“Artificial Intelligence” is a technology area with a vague definition, but it has gotten a lot of attention recently. Google recently bought the company DeepMind for more than $500 million, according to reports. DeepMind’s web site characterizes it as “a cutting edge artificial intelligence company,” describing it as combining “the best techniques from machine learning and systems neuroscience to build powerful general-purpose learning algorithms.” Facebook recently created an Artificial Intelligence lab, adding to the drumbeat for AI.
Just what is “artificial intelligence”? In The Software Society, I objected to the term as misleading, arguing that the intelligence exhibited by computers shouldn’t have as its objective mimicking a human for the sake of doing so, as the famous “Turing Test” for the success of an artificial intelligence system implies. Instead, “computer intelligence” can augment human intelligence by doing what it does best; for example, computers have a memory of details that goes well beyond what any human could master and an ability to access that data quickly. Computers win at chess because they can look at every possible move up to a large number of moves ahead to see the implications of the next move. The key to computers helping people is making that computer intelligence more easily accessible, rather than trying to emulate human emotions and foibles.

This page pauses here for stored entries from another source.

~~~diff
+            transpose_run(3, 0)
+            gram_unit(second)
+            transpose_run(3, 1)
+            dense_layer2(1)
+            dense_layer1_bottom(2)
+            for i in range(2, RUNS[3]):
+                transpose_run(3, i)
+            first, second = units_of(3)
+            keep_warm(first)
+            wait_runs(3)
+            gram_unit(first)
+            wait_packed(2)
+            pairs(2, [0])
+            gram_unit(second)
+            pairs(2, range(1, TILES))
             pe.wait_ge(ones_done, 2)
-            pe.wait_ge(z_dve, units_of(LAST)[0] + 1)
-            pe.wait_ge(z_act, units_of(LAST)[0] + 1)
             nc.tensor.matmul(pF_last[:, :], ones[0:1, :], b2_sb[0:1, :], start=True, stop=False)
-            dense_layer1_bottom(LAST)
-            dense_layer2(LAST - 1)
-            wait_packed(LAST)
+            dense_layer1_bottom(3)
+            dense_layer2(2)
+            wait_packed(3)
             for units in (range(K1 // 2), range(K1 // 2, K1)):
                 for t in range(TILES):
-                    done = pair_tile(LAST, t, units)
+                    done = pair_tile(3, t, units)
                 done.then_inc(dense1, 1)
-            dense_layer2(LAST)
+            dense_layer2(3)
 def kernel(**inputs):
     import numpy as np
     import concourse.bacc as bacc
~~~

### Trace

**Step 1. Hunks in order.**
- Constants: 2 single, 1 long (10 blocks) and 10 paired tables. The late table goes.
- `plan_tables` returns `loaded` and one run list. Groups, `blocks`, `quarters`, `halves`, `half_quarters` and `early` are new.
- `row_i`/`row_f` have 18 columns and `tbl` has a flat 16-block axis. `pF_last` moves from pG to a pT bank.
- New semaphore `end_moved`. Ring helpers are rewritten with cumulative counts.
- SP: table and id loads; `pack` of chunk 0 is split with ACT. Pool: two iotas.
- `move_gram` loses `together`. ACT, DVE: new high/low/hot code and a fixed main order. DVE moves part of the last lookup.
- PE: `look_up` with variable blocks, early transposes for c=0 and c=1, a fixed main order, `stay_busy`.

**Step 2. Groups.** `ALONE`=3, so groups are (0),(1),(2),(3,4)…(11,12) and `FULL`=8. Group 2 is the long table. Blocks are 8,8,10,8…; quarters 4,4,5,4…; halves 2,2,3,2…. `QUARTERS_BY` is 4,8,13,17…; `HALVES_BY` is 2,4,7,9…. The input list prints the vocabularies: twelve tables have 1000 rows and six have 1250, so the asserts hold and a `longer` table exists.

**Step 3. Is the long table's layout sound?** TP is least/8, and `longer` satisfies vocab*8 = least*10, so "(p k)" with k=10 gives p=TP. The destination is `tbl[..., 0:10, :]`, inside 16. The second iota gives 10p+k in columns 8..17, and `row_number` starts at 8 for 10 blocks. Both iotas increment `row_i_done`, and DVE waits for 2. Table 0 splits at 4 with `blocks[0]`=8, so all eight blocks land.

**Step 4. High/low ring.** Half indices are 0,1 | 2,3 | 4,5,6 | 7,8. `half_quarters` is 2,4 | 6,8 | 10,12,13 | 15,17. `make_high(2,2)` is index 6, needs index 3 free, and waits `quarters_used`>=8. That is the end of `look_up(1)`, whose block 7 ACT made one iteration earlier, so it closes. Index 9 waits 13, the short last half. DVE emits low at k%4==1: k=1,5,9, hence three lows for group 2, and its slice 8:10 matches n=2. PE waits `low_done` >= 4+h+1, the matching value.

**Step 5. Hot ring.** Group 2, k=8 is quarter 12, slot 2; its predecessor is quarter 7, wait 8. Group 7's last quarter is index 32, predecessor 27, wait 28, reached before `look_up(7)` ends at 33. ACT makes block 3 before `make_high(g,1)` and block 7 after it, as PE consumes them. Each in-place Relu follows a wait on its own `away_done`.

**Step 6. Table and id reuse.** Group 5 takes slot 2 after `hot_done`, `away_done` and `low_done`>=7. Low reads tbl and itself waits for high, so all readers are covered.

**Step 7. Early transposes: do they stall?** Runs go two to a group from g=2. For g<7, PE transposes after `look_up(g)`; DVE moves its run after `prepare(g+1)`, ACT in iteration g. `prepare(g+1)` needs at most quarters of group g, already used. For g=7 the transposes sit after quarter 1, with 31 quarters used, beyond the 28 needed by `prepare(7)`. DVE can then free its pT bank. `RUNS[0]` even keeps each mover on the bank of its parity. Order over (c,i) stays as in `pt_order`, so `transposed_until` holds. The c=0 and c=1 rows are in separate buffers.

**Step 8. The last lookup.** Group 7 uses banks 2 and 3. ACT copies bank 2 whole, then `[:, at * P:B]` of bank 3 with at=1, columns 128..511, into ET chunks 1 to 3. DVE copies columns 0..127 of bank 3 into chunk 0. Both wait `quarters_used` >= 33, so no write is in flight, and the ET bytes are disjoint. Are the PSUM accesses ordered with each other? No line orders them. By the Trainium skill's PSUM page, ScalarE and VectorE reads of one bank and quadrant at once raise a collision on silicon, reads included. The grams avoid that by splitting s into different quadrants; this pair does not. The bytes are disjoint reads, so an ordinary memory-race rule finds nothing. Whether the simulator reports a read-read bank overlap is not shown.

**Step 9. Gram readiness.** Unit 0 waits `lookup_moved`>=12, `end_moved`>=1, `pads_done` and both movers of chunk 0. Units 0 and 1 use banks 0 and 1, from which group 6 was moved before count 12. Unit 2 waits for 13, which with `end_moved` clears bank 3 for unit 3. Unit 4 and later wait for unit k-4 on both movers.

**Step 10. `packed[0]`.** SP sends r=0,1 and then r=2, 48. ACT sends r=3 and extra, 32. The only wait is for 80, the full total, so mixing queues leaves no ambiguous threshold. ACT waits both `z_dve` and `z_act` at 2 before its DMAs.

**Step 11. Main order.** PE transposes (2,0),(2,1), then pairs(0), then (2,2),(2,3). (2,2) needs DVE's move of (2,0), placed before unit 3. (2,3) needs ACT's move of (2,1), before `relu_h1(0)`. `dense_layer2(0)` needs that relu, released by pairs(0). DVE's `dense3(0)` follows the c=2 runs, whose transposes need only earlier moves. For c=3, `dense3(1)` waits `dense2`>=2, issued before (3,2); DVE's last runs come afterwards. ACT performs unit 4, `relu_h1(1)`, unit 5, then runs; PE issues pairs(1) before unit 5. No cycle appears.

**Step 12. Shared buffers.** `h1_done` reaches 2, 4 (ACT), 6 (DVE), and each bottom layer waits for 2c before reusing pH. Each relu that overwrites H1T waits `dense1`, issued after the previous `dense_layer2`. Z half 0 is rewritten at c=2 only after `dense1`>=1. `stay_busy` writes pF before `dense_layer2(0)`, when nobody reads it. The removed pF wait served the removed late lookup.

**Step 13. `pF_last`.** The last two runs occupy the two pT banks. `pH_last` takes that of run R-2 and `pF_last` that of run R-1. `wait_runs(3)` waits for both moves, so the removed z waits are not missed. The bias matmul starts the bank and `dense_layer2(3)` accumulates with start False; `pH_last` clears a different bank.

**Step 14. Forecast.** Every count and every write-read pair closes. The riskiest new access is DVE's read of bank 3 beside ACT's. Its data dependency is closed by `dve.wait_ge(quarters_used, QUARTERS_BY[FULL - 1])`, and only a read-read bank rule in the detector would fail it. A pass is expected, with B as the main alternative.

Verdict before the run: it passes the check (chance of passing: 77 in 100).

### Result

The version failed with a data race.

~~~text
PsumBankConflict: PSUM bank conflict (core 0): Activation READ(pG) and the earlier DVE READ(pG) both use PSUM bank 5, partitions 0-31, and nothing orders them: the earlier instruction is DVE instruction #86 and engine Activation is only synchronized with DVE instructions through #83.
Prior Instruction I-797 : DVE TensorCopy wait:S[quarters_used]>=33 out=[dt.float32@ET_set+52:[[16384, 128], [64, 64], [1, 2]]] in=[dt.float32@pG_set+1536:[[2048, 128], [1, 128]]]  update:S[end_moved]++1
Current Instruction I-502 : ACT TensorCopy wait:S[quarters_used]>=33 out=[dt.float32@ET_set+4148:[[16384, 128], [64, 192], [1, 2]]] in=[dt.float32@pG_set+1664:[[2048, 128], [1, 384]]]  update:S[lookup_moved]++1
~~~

It seems that, as soon as something reaches a certain level of commercial utility, such as speech recognition, it no longer falls under “artificial intelligence,” so another objection is that AI seems to describe an objective always in the future. Perhaps it is convenient to have a term such as artificial intelligence for a body of research that does things that we associate with human intelligence. The danger is that the methodology underlying this body of techniques is misunderstood, as in an article in the February 4 issue of the Wall Street Journal entitled, “Startups, Tech Giants Race To Code the Human Brain.”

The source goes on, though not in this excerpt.